'''

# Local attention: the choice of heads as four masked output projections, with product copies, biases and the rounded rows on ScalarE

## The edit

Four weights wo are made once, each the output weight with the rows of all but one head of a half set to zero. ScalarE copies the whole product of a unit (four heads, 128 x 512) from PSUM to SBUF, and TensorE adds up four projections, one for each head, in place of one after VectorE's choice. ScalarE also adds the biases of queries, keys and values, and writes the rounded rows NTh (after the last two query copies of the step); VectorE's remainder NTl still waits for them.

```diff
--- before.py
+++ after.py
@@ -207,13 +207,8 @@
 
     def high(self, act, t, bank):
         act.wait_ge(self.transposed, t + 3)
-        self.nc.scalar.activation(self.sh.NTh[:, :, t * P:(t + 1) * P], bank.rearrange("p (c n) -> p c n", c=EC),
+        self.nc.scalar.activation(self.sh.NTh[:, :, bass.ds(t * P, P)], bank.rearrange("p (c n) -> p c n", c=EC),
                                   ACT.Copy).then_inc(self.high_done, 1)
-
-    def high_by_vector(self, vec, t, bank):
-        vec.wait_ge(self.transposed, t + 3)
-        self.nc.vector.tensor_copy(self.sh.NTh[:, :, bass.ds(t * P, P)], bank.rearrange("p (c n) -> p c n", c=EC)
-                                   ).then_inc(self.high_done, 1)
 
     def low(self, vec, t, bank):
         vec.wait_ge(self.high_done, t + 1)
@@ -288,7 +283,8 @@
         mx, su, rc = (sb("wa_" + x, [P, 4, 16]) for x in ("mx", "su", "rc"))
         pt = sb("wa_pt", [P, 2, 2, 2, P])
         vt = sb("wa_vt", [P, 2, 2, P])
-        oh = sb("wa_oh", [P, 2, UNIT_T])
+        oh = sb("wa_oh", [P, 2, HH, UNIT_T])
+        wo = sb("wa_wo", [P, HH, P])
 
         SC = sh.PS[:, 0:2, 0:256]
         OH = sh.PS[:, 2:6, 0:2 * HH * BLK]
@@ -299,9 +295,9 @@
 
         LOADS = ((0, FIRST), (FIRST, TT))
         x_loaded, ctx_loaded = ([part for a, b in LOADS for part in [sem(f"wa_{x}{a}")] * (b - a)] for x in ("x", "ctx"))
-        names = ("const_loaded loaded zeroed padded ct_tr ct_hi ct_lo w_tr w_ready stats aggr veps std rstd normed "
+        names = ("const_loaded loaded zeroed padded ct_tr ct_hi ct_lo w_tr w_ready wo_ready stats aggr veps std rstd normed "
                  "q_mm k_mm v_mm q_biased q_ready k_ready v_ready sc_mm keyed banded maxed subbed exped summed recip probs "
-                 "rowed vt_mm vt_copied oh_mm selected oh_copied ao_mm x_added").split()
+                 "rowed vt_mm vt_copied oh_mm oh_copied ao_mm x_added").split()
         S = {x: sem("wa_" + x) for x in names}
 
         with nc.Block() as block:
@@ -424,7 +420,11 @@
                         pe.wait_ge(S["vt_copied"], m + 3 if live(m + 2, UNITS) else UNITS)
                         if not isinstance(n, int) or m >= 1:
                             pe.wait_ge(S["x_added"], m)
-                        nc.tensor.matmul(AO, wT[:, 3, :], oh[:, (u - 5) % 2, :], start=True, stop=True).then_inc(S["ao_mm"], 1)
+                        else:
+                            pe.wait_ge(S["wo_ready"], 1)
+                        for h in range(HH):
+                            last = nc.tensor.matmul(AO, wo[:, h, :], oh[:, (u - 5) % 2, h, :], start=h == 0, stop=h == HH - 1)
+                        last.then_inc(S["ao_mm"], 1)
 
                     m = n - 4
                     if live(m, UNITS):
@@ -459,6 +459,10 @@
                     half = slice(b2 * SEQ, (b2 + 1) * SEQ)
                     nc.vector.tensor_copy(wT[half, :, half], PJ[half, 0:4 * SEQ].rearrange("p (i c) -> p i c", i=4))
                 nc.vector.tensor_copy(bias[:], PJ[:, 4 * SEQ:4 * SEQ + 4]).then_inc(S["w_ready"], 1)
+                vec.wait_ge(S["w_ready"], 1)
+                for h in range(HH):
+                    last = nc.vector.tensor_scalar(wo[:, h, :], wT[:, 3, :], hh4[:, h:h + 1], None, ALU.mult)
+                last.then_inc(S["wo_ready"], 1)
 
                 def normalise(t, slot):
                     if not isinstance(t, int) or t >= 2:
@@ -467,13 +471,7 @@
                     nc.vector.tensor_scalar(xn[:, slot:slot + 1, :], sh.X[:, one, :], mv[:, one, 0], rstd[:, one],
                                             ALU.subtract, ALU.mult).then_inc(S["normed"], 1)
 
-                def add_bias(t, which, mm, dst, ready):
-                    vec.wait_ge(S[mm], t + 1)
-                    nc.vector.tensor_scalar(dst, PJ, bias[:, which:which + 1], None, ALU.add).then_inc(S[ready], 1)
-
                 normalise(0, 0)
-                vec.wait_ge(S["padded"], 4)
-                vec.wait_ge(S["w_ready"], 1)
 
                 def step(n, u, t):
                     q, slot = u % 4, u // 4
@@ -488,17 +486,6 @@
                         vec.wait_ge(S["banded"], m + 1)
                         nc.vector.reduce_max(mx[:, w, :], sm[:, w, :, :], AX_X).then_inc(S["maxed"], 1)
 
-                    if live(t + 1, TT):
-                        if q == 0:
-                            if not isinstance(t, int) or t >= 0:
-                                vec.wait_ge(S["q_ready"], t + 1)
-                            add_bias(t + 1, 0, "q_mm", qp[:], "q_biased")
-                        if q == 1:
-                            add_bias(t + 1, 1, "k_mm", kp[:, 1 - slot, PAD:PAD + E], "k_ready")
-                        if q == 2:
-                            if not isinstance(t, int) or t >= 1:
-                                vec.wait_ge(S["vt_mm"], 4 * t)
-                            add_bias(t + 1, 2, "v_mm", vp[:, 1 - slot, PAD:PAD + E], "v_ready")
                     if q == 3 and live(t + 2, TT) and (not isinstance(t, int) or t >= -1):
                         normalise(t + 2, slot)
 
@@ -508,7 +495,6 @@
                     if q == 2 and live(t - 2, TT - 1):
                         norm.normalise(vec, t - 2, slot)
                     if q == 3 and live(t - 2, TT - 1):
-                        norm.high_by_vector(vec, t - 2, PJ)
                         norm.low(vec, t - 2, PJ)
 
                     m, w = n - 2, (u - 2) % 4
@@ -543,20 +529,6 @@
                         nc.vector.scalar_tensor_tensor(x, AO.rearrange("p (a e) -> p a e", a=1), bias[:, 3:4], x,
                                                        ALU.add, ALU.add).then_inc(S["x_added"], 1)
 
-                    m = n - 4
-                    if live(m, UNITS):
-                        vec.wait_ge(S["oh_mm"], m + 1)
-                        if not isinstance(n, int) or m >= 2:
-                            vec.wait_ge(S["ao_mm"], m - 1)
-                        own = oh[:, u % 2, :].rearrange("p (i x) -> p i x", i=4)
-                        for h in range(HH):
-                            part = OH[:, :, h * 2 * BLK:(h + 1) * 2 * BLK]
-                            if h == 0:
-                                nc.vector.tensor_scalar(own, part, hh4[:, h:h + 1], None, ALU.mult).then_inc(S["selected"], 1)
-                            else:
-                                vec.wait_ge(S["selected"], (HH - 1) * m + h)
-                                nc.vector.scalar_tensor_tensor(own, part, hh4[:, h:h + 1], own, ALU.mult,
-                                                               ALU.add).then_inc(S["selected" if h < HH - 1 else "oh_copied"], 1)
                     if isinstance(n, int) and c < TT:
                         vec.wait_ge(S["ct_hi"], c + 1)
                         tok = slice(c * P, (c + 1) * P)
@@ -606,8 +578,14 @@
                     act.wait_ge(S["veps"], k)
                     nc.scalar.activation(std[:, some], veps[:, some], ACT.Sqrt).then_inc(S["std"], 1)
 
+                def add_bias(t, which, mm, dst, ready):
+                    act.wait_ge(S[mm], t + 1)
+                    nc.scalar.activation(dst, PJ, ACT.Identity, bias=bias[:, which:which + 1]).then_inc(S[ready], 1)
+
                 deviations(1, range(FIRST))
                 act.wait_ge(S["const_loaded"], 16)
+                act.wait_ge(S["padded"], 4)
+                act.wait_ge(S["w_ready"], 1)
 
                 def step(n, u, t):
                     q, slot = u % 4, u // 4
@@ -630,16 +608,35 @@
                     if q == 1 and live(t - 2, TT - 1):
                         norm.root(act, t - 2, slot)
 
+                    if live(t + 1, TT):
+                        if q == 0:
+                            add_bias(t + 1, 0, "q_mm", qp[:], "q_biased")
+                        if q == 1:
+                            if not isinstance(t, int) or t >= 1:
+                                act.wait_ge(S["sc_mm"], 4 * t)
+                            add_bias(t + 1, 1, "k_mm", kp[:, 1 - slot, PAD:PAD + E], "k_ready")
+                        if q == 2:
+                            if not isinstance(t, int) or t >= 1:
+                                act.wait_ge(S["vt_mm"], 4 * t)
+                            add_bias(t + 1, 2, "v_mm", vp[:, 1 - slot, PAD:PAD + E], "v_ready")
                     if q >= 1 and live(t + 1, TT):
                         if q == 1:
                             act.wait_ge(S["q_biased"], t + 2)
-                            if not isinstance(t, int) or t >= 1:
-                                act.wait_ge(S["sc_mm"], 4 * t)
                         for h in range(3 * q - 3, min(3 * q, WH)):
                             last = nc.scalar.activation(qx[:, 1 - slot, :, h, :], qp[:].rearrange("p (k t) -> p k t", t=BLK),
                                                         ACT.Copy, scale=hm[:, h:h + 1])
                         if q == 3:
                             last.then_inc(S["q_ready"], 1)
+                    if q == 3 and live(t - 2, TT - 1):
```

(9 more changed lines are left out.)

'''

▶ **Instructions to follow**
Without changing anything, quote the lines from the top of the data to the line that contains "## The edit", including that line.

▶ **Result for this task**
# Local attention: the choice of heads as four masked output projections, with product copies, biases and the rounded rows on ScalarE

## The edit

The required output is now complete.